The working title for the Ayn Rand classic “Atlas Shrugged” was “The Strike.” Rand wanted to show what the world would be like if the competent, the rational, the men and women of excellence walked away from their work. It was a “rebellion of the unrecognized and often persecuted creative heroes who bear the rest of the world on their shoulders.” It was “the mind on strike.”
Are we seeing something similar happening in California? Business owners and company executives aren’t disappearing while the world around them collapses. But they are leaving the state, fed up with a legislative process always hungry for tax dollars, a regulatory regime that’s far beyond reason and a palpable truculence toward business in general.
Since late 2023, we’ve seen headlines such as:
“California business exodus continues in 2023”
“California’s loss is Dallas-Fort Worth’s gain in 2023 business exodus”
“Google quits on huge, longtime San Francisco office in premium location”
Data from a survey of 80,000 small business owners nationwide found a mere “13% of small businesses in California are happy with their location,” a figure “nearly 40% lower than the national average.” At the same time, “67% are either planning a move (10%), considering a move (30%) or they are feeling trapped, wanting to move but can’t afford it (27%).”
People can feign surprise, but it would be an act. There has been a steady departure of businesses – small, medium and large – for more than a decade.
Joe Vranich, president of Spectrum Location Solutions, formerly in Irvine but now in Pennsylvania’s Cranberry Township, says that from 2008 through 2016, as many as 13,000 companies have left California. They might not have wanted to leave, but bottom-line reality forced their decisions. By simply putting California behind them, they are saving 20% to 35% a year in operating costs.

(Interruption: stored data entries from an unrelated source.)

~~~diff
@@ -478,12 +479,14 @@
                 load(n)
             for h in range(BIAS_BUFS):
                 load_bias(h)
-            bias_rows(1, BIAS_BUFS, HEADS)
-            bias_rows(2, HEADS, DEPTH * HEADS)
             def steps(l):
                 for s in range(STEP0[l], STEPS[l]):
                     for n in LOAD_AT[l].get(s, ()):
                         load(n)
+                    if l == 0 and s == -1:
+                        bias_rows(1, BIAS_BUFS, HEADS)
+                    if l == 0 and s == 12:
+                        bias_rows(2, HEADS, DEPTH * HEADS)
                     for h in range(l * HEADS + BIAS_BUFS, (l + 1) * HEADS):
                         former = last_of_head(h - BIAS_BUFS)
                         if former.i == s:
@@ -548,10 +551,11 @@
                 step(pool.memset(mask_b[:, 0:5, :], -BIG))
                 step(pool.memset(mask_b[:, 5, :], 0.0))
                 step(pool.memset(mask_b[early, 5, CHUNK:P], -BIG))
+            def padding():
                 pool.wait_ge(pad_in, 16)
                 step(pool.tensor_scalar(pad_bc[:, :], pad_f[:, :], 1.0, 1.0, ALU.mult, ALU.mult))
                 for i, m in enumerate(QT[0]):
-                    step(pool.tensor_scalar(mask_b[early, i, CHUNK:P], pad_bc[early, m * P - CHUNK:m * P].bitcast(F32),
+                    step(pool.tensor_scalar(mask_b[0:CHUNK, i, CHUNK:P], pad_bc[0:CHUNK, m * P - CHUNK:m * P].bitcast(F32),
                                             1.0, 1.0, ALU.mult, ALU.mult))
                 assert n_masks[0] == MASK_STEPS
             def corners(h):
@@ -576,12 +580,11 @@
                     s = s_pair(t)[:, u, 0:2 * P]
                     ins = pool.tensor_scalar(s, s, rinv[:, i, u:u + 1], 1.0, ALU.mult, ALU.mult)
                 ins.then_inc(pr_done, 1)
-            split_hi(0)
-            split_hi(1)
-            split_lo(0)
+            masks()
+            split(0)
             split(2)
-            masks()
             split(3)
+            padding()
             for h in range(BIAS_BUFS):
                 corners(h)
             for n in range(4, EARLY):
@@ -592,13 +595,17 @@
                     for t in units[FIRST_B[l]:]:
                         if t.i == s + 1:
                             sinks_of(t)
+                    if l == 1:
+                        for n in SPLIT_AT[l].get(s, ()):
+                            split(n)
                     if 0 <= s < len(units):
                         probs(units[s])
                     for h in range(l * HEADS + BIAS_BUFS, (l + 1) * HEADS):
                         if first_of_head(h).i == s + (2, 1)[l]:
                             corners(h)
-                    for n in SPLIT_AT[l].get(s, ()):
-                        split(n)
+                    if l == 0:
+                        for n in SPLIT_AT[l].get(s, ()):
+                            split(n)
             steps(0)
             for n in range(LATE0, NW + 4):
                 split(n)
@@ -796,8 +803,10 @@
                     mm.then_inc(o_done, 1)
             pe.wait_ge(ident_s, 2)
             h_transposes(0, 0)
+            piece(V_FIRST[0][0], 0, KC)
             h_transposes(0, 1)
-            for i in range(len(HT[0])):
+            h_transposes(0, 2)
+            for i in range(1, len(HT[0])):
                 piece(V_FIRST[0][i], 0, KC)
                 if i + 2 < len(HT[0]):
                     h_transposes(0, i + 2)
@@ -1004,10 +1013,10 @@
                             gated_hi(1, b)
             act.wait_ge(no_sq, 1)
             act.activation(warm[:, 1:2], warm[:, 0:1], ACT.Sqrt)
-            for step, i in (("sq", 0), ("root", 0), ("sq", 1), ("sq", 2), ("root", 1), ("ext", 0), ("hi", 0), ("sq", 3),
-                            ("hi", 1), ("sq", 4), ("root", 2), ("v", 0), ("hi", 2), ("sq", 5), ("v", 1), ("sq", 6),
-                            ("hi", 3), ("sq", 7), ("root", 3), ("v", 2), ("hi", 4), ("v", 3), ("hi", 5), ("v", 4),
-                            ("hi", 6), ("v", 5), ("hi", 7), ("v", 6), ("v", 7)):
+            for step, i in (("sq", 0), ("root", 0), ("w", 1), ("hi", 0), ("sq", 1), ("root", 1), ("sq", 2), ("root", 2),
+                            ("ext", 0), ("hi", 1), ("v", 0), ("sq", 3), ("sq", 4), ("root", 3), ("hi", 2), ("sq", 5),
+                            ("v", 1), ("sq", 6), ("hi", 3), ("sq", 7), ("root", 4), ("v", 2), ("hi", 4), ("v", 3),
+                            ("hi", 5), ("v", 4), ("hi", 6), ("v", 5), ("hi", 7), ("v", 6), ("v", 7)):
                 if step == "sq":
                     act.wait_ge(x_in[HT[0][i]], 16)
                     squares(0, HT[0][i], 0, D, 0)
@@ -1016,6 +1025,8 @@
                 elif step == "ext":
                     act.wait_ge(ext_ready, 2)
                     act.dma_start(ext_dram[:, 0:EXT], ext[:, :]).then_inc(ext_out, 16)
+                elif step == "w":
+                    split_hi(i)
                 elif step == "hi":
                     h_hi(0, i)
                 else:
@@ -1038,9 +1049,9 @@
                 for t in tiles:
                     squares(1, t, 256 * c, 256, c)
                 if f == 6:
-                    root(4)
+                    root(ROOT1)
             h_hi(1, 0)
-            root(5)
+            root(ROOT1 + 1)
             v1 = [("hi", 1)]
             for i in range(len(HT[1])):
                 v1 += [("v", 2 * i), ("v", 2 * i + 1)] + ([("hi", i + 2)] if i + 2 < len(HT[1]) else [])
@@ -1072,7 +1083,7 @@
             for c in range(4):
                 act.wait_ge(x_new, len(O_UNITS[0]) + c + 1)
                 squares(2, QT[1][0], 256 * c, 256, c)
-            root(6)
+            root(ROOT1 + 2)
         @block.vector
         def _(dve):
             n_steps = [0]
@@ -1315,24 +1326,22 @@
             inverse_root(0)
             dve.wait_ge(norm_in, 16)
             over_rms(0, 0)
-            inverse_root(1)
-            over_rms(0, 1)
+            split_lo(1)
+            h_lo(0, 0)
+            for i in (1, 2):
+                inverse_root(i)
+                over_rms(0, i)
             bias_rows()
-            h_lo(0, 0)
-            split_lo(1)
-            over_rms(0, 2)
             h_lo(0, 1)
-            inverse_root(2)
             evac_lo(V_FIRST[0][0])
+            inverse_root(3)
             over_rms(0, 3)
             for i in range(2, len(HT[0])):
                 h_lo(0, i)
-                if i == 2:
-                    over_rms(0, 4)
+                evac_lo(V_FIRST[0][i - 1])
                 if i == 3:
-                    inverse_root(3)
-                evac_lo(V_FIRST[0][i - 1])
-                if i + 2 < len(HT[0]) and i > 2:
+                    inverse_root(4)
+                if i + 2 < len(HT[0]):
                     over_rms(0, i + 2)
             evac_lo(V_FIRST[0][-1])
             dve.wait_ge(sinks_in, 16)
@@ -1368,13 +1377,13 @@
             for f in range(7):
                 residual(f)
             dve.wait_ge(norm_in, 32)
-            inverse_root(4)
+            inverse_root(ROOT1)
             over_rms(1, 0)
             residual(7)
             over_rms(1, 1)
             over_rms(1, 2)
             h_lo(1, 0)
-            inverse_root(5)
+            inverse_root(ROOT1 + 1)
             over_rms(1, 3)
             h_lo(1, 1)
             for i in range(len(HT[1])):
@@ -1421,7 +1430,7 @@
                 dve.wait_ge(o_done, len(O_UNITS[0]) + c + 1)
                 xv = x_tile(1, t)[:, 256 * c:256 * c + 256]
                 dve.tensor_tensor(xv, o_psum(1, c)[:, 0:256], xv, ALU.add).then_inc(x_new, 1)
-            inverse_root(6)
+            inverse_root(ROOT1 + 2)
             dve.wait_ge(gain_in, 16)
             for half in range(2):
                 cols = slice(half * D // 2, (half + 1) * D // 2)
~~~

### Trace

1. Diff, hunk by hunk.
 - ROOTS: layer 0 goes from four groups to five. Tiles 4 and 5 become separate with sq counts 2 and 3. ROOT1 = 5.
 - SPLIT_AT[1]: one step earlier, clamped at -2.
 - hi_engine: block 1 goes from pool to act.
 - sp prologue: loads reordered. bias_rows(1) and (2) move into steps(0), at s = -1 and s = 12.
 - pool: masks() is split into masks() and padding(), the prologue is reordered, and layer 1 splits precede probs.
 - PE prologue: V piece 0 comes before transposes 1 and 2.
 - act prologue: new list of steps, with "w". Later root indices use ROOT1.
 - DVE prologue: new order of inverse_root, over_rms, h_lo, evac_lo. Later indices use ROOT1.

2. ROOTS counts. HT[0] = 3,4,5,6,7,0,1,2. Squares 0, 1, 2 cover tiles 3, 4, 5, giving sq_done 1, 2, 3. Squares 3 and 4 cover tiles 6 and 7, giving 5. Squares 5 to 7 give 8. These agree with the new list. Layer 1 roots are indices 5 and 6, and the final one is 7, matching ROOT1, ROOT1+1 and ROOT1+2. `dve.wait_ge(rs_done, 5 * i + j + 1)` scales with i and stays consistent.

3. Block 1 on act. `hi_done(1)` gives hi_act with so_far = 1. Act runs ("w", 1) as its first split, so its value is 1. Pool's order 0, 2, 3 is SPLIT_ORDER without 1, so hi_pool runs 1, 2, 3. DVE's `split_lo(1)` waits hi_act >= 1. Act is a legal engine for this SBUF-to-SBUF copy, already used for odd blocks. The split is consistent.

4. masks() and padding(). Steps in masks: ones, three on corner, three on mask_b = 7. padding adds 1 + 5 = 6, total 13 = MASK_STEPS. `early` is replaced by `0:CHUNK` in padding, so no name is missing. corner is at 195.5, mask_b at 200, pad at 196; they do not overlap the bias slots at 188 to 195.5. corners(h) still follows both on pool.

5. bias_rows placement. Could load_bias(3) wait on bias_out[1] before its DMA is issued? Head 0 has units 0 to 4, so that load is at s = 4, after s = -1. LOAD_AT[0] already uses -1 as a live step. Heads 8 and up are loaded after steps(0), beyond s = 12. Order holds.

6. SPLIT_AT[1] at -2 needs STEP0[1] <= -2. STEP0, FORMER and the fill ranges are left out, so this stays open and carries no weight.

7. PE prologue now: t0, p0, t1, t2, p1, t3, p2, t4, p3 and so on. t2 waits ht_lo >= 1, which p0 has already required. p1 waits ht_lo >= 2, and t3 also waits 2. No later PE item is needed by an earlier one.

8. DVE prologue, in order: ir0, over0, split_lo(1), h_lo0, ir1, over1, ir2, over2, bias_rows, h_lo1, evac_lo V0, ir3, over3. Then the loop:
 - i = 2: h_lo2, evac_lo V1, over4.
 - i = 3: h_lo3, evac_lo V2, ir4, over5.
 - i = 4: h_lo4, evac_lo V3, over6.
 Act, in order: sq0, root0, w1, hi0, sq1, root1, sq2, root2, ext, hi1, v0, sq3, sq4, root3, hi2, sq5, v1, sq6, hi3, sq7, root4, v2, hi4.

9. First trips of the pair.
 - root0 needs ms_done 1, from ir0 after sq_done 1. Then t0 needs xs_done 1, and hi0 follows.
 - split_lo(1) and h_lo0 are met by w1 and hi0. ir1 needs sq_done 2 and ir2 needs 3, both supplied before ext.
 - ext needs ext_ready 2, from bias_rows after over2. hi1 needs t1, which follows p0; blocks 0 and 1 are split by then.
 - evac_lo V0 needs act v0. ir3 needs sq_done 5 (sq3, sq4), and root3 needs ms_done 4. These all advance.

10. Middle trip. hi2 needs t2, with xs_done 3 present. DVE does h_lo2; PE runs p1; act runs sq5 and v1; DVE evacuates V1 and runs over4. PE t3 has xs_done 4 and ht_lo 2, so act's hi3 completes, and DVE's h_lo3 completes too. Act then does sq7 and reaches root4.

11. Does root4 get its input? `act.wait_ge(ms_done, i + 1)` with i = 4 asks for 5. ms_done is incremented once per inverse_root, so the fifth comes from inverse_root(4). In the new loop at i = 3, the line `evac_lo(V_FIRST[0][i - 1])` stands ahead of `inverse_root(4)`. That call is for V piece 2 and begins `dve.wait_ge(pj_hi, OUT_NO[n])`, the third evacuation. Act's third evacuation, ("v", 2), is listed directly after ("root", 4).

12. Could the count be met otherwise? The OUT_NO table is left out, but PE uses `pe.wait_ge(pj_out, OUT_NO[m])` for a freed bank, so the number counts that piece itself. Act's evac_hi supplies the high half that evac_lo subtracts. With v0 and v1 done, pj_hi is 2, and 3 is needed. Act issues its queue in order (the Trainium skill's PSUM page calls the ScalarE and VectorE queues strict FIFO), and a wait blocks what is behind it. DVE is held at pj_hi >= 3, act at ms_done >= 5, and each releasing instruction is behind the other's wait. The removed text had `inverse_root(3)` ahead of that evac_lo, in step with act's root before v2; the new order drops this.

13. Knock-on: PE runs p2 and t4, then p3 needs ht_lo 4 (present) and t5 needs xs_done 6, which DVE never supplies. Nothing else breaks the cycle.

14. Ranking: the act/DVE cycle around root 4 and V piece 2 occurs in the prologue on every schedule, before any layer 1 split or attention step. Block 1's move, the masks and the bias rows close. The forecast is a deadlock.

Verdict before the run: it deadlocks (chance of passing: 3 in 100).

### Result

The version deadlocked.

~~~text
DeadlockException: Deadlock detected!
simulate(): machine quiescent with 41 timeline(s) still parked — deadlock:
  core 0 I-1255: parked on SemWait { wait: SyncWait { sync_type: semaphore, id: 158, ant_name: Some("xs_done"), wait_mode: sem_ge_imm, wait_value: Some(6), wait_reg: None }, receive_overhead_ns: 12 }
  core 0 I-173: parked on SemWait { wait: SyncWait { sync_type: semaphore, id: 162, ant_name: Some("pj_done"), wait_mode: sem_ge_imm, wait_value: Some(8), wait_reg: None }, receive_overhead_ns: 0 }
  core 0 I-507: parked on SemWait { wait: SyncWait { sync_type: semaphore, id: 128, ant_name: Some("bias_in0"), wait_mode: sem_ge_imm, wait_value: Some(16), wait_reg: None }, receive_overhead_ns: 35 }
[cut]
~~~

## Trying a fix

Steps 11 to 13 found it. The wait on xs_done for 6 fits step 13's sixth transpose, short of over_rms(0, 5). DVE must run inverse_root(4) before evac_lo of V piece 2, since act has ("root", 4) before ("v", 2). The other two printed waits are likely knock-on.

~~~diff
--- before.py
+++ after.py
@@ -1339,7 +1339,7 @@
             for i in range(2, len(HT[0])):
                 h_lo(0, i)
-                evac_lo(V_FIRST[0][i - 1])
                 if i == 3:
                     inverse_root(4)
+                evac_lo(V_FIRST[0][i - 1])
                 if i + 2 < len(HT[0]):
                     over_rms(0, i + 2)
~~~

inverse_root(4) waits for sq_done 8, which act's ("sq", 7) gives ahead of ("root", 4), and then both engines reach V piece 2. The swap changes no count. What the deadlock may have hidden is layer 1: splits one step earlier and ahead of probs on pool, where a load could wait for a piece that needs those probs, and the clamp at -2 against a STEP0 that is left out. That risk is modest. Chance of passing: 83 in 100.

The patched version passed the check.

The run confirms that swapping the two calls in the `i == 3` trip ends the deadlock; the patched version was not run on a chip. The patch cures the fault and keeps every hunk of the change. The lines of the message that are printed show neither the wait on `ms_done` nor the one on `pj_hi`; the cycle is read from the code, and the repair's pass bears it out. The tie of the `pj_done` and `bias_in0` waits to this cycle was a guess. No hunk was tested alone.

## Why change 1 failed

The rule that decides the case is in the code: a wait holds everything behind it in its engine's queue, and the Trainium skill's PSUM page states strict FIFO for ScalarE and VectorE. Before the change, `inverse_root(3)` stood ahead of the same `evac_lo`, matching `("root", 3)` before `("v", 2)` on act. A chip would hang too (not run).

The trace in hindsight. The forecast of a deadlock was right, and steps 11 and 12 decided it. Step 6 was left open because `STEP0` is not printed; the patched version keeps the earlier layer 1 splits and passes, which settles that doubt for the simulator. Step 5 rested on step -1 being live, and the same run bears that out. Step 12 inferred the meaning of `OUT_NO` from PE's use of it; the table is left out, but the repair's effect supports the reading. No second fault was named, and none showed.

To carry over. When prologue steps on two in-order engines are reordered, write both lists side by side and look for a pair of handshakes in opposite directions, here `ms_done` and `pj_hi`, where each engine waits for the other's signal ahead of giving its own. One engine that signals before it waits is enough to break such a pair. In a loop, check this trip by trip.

Many of the relocations, whether address changes for headquarters or operations, or both, include name brand companies such as: Toyota Motors North America, Nissan North America, Nestle, Jamba Juice, Occidental Petroleum, Oracle, Hewlett- Packard, Tesla, SpaceX and Charles Schwab.
Vranich, who eventually began to actively recommend that companies leave California, built on his research with another report, which found “that 352 companies moved their headquarters to other states just in the period from Jan. 1, 2018, through Dec. 31, 2021.”
Residents have been leaving as well, and there’s more to this than in the three years, 2020 through 2022, when California’s population shrank for the first time in its history. The state began losing more of its people to other states than it was gaining from them since at least 2012, based on Internal Revenue Service data. The losses were hidden by the fact that the overall population was growing due to migrants arriving from other countries and births.
While the numbers should be alarming enough, the “who” is even more disturbing. The state has been losing the talented and the industrious, or as Rand would say, ”the men of the mind” and the “world’s prime movers.”
The numbers tell the story. Taxpayers earning between $75,000 and $200,000 a year, the upper-middle cohort, and those earning more than $200,000, the upper-income quartile, increased from 20.7% of the outflow from California of all groups in 2012 to 31.5% in 2018. The inflow of those in the same income ranges has risen, as well, but not as sharply. The corresponding numbers are 20.2% in 2012 and 27.7% in 2018.
By 2020, the first year that California had a net loss of population, the percentage of refugees earning $75,000 or more a year hit 36.7%.
Jennifer Grossman, CEO of the Atlas Society, has “seen dozens” of donors from California “flee the state” for “Texas, to Florida, to Nashville – even to Colorado and Mexico.” To stay in California is to be victimized by “the massive violation of property rights, civil rights, and free speech that we saw in 2020 and 2021,” and “strangled by all manner of regulations and laws curtailing their freedom.”
Apparently many who had become frustrated by the results in local elections for state offices learned they can actually vote against the entire state. It’s their way of shrugging off the weight dropped on their shoulders by California policymakers, who need to learn that if the burden were ever lifted, their state would stand tall again.